▶ _Your objective_
For each line of the data below that contains "noise", return that line.

──────── Records to use ────────

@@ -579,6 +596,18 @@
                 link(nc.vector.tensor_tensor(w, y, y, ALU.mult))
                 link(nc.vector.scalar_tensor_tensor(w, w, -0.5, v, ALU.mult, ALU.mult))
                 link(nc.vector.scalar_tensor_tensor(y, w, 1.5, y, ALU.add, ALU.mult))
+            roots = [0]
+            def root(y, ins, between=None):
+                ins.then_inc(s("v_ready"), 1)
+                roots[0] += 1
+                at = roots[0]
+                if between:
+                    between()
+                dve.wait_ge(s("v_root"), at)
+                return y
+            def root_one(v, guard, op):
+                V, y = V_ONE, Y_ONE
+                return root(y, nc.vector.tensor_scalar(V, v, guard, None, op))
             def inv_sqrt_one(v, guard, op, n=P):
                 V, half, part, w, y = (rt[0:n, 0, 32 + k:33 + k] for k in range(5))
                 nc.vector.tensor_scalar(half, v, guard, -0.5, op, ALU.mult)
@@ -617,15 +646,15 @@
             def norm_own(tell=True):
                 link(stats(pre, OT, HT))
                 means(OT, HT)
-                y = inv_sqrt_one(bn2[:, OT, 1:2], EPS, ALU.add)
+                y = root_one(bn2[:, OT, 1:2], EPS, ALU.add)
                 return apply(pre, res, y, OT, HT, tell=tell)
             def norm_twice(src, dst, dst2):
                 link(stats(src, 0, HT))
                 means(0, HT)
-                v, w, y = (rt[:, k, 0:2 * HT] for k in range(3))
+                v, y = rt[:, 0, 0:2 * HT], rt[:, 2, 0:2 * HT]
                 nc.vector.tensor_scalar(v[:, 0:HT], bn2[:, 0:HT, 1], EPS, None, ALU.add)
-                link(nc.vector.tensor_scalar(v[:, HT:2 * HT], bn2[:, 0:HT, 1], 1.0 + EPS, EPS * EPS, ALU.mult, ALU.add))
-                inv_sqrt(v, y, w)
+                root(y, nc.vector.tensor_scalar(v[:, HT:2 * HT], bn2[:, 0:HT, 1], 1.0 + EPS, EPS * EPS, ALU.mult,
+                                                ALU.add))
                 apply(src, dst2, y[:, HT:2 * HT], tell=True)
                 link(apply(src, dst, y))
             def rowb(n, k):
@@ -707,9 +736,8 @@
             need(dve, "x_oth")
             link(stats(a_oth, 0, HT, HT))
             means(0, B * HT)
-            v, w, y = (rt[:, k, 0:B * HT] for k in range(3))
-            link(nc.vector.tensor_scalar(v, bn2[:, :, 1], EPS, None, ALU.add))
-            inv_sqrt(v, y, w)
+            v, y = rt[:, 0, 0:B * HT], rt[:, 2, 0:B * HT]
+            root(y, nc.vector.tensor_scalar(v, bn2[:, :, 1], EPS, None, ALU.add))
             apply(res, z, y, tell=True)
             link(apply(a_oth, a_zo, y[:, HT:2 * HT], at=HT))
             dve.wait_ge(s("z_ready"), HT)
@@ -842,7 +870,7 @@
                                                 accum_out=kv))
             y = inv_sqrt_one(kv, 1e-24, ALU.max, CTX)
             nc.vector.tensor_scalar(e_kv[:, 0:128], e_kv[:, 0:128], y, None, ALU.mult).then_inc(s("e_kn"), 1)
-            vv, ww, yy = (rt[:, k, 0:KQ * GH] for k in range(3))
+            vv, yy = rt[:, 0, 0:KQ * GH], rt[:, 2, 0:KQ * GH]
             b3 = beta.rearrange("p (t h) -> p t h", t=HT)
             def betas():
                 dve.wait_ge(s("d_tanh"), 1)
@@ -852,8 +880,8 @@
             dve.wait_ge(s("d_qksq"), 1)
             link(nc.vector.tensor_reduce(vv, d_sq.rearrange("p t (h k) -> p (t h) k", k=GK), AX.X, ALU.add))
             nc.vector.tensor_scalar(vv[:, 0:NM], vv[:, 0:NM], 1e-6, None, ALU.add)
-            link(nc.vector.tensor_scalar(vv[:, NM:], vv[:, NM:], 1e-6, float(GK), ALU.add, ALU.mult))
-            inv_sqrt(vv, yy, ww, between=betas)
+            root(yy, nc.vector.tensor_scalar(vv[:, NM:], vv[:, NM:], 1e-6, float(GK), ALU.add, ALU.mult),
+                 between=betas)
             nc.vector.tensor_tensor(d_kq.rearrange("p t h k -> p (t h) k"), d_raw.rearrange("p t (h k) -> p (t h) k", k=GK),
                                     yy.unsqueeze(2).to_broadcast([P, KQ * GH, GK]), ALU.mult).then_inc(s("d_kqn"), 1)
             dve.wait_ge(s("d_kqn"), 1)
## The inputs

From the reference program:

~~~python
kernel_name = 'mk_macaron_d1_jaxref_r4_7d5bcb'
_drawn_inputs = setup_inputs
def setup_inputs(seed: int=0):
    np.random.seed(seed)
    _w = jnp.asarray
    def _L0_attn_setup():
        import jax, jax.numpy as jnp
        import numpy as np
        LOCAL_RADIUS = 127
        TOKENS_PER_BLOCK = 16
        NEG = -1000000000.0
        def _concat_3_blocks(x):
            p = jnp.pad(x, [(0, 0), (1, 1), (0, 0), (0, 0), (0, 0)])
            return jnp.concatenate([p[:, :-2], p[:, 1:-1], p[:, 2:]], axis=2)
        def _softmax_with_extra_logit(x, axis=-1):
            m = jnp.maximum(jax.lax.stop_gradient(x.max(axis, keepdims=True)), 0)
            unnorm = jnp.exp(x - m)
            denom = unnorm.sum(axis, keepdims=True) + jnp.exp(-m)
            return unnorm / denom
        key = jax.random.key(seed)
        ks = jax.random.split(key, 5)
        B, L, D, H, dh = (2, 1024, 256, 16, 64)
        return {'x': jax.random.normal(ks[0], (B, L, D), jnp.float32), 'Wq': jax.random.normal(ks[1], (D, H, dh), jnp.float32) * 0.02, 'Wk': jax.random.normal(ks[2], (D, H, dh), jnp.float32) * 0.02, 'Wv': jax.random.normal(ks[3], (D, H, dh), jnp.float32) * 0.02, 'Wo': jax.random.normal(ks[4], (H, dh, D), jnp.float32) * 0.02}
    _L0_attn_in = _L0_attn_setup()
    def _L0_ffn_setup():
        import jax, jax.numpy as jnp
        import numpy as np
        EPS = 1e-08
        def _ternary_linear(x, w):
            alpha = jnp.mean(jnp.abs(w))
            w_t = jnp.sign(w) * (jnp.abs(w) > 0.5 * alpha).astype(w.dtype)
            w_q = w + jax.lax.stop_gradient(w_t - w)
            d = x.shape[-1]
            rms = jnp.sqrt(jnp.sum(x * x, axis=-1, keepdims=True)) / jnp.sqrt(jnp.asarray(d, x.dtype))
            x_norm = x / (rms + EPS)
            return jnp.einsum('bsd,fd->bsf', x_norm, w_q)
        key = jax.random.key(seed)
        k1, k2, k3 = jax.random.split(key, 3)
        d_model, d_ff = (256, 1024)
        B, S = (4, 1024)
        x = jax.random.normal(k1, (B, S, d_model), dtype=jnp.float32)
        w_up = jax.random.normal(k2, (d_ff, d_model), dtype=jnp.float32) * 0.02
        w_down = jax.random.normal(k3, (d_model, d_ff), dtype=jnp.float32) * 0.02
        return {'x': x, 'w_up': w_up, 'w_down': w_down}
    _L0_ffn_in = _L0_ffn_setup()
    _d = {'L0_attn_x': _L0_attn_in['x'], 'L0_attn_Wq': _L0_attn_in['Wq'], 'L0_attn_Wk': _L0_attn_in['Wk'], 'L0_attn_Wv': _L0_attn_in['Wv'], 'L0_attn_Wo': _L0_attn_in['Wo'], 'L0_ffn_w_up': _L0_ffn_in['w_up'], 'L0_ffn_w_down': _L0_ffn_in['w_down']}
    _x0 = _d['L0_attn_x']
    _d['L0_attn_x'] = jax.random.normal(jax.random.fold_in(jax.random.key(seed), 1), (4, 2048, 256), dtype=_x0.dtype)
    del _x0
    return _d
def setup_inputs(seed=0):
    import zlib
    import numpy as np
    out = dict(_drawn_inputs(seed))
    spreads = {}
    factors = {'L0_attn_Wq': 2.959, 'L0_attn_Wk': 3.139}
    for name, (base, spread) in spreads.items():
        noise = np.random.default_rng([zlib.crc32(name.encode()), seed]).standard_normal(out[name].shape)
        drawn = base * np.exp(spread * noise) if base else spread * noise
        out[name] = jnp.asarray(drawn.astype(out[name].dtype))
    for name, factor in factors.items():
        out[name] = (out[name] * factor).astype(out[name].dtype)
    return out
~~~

────────

▶ _Response to the exercise_
        noise = np.random.default_rng([zlib.crc32(name.encode()), seed]).standard_normal(out[name].shape)
        drawn = base * np.exp(spread * noise) if base else spread * noise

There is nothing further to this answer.